The alternate space program is well thought-out (inscribing itself in the steps of Stephen Baxter, another writer who’s spent a lot of time in parallel space expeditions) but the rest of the world isn’t as well put-together. The synchronicity of events between the two universes (going as far as having identical dates to similar events) is either eerie or sign of a hasty world-building, depending on charitable you feel at this moment.

The result is interesting, and readable as always, but given Steele’s talents, may we not expect more? That’s also pretty much the tagline to any review of Oceanspace, the latest of Steele’s novels.
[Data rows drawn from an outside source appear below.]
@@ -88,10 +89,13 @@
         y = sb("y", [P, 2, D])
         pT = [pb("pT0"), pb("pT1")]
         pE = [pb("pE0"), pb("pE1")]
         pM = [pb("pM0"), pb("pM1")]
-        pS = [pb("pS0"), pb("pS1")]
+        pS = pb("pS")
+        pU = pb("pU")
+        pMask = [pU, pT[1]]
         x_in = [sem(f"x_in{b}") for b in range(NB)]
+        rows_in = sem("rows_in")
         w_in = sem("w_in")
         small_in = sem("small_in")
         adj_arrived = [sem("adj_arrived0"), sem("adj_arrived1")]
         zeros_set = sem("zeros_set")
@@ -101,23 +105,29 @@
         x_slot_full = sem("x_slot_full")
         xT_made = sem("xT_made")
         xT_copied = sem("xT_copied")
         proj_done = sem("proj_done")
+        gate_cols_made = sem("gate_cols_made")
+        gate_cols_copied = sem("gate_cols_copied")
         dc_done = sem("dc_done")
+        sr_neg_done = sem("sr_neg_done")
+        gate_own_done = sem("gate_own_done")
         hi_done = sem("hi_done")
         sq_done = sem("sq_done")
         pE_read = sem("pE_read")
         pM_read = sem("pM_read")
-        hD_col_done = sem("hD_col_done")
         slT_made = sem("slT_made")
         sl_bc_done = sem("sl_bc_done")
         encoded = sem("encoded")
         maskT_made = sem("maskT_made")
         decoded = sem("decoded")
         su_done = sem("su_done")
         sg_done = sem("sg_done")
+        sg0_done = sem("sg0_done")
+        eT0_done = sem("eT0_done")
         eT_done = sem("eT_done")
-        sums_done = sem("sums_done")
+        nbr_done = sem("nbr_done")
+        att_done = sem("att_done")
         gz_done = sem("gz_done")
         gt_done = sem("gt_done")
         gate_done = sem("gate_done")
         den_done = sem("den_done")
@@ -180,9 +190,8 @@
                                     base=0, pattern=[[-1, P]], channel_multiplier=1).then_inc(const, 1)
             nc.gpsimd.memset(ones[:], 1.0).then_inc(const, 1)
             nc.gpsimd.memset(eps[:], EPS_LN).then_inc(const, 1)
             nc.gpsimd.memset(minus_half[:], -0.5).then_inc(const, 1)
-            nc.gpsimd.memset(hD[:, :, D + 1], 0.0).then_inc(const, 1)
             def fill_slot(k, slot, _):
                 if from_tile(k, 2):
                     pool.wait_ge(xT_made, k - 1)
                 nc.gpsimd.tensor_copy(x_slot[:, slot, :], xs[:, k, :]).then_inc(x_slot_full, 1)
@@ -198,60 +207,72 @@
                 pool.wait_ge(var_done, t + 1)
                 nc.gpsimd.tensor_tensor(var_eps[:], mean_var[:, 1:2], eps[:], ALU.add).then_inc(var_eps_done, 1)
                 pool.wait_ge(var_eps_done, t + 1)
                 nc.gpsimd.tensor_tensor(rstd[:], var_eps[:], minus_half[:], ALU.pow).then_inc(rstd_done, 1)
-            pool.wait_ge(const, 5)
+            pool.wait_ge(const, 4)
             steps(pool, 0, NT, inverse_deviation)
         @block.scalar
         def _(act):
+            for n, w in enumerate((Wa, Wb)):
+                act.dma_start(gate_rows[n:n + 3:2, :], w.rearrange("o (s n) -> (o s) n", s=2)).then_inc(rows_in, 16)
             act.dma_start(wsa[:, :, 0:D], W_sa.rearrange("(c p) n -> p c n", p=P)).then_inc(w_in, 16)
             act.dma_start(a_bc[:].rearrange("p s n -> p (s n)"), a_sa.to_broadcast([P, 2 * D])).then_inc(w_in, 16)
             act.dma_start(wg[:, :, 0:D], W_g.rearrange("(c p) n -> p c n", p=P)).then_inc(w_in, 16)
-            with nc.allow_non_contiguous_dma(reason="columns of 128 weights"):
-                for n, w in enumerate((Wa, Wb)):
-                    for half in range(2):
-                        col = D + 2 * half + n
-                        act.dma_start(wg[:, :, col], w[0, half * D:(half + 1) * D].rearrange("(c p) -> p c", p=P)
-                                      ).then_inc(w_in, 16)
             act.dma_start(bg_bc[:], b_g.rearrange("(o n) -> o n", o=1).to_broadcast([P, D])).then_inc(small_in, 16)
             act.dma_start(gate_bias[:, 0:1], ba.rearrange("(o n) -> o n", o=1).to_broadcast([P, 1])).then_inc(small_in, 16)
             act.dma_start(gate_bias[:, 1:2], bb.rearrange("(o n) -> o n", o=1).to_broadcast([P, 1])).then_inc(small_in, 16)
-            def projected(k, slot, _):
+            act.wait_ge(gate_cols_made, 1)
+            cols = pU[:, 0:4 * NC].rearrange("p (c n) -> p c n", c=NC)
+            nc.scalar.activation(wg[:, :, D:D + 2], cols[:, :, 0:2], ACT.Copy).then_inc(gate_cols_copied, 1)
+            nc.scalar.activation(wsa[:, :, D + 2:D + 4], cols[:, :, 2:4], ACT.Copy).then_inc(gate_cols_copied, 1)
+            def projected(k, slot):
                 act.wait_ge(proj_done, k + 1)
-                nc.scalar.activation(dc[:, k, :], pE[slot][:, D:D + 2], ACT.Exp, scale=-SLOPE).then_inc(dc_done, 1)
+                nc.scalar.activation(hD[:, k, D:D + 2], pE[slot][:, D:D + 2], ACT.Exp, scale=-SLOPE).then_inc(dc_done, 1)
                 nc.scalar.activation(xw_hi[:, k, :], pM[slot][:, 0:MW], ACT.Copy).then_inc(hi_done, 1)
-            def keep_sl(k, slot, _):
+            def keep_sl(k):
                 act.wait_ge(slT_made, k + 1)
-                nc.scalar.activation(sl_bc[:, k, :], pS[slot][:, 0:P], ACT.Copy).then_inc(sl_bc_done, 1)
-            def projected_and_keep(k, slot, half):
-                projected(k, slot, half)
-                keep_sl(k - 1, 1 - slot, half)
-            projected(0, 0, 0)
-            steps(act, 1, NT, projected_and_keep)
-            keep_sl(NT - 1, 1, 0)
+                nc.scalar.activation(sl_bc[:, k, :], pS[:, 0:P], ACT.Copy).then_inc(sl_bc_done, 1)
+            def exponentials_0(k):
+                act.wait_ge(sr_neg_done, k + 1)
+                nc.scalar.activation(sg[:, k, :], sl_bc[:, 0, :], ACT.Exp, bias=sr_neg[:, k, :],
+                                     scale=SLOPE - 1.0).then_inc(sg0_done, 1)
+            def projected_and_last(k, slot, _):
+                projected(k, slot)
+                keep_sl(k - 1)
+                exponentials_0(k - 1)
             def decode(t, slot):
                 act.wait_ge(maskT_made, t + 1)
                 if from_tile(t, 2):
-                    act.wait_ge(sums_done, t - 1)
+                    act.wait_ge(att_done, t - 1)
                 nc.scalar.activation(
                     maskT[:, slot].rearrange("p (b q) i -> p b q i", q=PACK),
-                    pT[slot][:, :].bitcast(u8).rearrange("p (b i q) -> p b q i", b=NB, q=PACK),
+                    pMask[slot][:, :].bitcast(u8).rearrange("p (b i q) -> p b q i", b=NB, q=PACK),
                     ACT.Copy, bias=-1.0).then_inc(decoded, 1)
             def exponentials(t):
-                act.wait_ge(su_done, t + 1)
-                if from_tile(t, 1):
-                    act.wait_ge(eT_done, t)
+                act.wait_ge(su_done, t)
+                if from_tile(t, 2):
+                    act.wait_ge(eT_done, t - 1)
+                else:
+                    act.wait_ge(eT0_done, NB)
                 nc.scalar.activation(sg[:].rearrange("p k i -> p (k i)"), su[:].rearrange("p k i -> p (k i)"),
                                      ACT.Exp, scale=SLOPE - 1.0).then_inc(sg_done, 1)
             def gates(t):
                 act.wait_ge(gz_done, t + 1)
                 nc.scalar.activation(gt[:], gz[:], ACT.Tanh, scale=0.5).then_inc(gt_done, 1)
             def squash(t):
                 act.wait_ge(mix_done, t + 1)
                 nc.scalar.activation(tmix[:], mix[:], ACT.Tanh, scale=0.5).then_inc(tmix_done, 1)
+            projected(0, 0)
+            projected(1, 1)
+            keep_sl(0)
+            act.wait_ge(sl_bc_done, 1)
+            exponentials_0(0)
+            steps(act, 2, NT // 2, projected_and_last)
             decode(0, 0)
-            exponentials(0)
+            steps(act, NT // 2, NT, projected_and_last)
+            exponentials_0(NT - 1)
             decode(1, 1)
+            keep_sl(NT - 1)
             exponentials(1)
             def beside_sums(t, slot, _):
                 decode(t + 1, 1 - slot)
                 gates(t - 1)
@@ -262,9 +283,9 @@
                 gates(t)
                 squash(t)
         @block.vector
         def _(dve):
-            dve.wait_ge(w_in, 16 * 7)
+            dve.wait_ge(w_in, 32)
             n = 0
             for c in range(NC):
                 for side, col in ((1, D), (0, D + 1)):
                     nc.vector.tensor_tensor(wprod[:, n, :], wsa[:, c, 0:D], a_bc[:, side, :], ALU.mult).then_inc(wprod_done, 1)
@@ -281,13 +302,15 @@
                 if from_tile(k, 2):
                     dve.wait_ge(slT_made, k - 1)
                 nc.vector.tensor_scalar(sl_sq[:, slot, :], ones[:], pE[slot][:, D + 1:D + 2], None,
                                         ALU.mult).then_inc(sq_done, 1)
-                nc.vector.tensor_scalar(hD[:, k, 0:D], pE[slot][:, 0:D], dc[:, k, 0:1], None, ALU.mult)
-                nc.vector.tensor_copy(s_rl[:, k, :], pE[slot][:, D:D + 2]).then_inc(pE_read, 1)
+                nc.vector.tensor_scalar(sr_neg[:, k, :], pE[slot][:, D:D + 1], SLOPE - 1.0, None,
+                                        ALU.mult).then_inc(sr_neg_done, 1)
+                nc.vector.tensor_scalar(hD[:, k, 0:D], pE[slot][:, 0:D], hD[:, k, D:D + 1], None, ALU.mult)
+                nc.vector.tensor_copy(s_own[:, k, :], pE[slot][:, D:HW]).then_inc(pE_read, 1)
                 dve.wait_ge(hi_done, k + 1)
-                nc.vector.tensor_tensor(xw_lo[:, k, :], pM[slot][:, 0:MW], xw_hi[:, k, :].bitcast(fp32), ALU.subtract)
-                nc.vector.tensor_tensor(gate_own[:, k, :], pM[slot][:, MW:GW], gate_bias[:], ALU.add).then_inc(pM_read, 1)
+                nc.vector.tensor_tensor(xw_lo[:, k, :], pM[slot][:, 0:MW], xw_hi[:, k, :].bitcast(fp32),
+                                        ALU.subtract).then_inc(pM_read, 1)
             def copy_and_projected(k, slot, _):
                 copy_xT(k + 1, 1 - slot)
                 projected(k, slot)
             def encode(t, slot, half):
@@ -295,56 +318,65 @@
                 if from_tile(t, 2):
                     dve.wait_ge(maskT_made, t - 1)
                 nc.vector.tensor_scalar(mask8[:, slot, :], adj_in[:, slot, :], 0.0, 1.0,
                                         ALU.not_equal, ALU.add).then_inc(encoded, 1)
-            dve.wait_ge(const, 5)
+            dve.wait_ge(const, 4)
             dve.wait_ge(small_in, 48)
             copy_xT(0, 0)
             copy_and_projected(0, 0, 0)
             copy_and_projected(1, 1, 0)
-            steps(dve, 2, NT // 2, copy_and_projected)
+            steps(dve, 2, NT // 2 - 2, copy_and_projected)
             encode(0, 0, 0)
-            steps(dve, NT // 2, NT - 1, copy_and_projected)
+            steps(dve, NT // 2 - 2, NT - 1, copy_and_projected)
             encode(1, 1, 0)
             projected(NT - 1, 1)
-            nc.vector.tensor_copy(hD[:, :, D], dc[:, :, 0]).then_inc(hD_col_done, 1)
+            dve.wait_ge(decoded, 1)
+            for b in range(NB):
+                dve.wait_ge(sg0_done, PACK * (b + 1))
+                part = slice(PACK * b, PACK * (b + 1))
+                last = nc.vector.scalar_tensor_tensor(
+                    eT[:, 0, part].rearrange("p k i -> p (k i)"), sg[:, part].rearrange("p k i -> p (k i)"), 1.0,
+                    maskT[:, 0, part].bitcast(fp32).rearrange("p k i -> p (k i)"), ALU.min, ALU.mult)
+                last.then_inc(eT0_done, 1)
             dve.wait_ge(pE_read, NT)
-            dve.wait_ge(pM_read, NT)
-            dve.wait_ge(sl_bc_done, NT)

Here, Steele leaves space and goes undersea, again mimicking a minor SF trend (what with the undersea novels of Arthur C. Clarke—to whom the book is dedicated- and Peter Watts’ recent Starfish), which is fine as long as he’s got something new to bring to the genre. Unfortunately, Steele hangs a few standard plots and characters to the ocean setting for a result that’s quite entertaining, but at the same time very familiar. Nipick: The presence of CD players in 2011 is unexpectedly jarring; what about MP3?

But give Steele some credit; here, the journalist isn’t a good person, marital harmony is praised and the traitors are punished. Oceanspace has the characteristics of a good paperback read, though it is definitely overpriced as a hardcover; the idea density simply isn’t there. There’s a sea monster, true, but don’t get too excited as it only make incidental appearances.

Briefly put, Steele remains at the threshold between good entertainment and good SF, hovering between the two as if he’s unable to find the really good idea and build the really exciting plot to take his books to the next level. You can’t really go wrong by buying a Steele paperback (except, perhaps, for King of Infinite Space) because they’re always exact, fun and readable, but don’t bother springing for the hardcover.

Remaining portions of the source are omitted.